## [ACTION ITEM]
Return the lines below that contain the word "their".
▬▬▬▬▬▬▬▬▬▬
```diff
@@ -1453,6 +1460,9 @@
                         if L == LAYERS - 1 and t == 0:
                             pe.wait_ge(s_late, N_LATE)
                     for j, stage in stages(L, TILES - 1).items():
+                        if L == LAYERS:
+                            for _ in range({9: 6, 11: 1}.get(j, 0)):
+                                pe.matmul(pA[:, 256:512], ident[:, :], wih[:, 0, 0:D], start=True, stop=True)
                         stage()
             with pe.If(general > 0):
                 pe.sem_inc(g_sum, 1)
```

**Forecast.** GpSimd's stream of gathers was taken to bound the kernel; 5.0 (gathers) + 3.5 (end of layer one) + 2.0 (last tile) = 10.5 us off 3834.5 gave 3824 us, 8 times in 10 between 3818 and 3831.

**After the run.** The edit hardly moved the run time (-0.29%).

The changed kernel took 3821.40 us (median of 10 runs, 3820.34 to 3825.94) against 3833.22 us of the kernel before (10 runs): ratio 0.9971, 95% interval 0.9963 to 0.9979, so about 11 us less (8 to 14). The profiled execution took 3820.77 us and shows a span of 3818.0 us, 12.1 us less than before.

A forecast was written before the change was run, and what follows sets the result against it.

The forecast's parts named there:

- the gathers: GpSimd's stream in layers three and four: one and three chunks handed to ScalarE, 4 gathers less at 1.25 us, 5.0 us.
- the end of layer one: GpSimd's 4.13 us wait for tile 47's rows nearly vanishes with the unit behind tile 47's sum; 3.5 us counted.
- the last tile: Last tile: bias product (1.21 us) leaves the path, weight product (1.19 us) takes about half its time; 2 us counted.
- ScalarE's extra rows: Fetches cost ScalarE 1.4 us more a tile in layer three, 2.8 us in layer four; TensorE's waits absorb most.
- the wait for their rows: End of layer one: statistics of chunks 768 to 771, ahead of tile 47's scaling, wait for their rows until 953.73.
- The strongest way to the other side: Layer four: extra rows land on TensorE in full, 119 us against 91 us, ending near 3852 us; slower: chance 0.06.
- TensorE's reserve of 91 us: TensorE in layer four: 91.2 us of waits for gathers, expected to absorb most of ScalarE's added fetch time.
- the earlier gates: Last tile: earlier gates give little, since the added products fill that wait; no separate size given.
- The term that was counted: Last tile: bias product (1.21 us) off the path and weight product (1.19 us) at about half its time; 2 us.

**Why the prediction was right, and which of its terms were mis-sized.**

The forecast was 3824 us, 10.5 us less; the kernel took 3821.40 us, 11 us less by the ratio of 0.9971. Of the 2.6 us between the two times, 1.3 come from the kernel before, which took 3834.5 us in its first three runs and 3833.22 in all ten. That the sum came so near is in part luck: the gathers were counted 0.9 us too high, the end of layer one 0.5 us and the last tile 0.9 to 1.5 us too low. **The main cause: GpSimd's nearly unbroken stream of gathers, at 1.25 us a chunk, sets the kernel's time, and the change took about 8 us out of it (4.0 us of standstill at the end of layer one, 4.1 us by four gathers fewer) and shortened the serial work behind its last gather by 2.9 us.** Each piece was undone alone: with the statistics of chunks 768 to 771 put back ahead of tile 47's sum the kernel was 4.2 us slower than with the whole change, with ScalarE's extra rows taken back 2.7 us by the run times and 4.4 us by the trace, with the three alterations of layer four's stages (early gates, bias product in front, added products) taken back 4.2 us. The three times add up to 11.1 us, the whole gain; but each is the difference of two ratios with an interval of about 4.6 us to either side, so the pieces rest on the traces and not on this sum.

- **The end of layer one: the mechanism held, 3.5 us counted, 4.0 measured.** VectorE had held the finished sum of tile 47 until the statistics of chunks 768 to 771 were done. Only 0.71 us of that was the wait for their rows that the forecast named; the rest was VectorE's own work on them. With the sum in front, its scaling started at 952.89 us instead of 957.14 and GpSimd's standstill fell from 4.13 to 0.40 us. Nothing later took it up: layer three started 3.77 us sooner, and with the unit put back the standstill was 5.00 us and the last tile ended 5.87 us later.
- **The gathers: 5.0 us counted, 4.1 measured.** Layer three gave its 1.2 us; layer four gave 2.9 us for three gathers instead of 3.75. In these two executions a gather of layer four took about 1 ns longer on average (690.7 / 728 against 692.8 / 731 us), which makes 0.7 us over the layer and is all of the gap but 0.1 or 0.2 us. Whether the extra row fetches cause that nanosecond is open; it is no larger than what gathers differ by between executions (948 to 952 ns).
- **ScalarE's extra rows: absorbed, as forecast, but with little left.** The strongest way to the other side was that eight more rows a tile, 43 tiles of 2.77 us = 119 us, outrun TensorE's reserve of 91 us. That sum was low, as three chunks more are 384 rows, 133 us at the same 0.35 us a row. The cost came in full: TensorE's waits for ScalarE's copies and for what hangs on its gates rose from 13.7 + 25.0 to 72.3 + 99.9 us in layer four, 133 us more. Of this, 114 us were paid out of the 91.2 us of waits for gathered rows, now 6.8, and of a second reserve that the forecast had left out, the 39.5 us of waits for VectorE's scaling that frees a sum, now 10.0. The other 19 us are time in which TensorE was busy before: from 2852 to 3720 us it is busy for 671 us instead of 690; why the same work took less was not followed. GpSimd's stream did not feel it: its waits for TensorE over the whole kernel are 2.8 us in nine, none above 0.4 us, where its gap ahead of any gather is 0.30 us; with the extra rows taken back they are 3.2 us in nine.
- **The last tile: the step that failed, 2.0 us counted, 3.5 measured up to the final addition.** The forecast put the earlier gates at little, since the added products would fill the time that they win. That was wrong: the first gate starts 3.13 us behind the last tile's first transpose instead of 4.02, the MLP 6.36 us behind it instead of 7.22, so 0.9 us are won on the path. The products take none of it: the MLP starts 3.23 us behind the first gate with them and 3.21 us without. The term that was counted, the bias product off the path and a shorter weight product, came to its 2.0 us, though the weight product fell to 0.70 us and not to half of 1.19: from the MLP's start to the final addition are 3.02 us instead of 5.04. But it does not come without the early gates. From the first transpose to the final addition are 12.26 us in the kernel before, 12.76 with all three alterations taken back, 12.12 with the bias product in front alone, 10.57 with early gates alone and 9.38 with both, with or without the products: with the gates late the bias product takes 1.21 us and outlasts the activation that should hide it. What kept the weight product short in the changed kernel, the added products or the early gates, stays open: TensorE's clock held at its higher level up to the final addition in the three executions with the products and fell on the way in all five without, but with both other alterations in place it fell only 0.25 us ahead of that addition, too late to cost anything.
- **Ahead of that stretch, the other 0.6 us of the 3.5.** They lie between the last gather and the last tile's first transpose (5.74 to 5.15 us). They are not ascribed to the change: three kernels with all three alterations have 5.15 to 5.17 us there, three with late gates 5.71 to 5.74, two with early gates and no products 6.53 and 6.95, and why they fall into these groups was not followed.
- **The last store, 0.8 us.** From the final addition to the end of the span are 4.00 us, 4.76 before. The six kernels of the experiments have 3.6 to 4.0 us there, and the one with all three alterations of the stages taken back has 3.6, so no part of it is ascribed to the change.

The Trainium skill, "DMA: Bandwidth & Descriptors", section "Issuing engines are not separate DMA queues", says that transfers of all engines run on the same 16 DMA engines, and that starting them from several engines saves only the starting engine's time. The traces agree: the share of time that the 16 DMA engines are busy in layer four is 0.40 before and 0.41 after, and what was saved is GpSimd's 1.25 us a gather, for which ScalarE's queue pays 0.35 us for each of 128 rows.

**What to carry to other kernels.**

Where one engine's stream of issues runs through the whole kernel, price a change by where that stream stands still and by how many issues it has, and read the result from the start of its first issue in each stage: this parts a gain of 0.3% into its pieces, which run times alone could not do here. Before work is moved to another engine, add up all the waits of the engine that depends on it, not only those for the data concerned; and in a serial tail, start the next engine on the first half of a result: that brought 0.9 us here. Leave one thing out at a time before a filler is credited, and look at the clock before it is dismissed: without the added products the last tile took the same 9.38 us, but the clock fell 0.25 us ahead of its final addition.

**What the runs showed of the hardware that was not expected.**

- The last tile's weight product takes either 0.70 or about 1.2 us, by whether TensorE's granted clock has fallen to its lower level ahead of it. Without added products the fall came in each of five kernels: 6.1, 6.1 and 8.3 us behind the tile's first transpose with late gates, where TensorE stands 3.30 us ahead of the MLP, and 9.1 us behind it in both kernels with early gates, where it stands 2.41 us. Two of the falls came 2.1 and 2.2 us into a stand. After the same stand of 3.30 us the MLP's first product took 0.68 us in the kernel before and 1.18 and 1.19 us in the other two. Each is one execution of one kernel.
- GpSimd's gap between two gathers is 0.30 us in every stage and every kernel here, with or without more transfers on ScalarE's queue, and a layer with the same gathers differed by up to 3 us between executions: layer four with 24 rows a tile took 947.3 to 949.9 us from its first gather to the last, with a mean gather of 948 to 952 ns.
▬▬▬▬▬▬▬▬▬▬
## [ANSWER BOX]
- the wait for their rows: End of layer one: statistics of chunks 768 to 771, ahead of tile 47's scaling, wait for their rows until 953.73.
- **The end of layer one: the mechanism held, 3.5 us counted, 4.0 measured.** VectorE had held the finished sum of tile 47 until the statistics of chunks 768 to 771 were done. Only 0.71 us of that was the wait for their rows that the forecast named; the rest was VectorE's own work on them. With the sum in front, its scaling started at 952.89 us instead of 957.14 and GpSimd's standstill fell from 4.13 to 0.40 us. Nothing later took it up: layer three started 3.77 us sooner, and with the unit put back the standstill was 5.00 us and the last tile ended 5.87 us later.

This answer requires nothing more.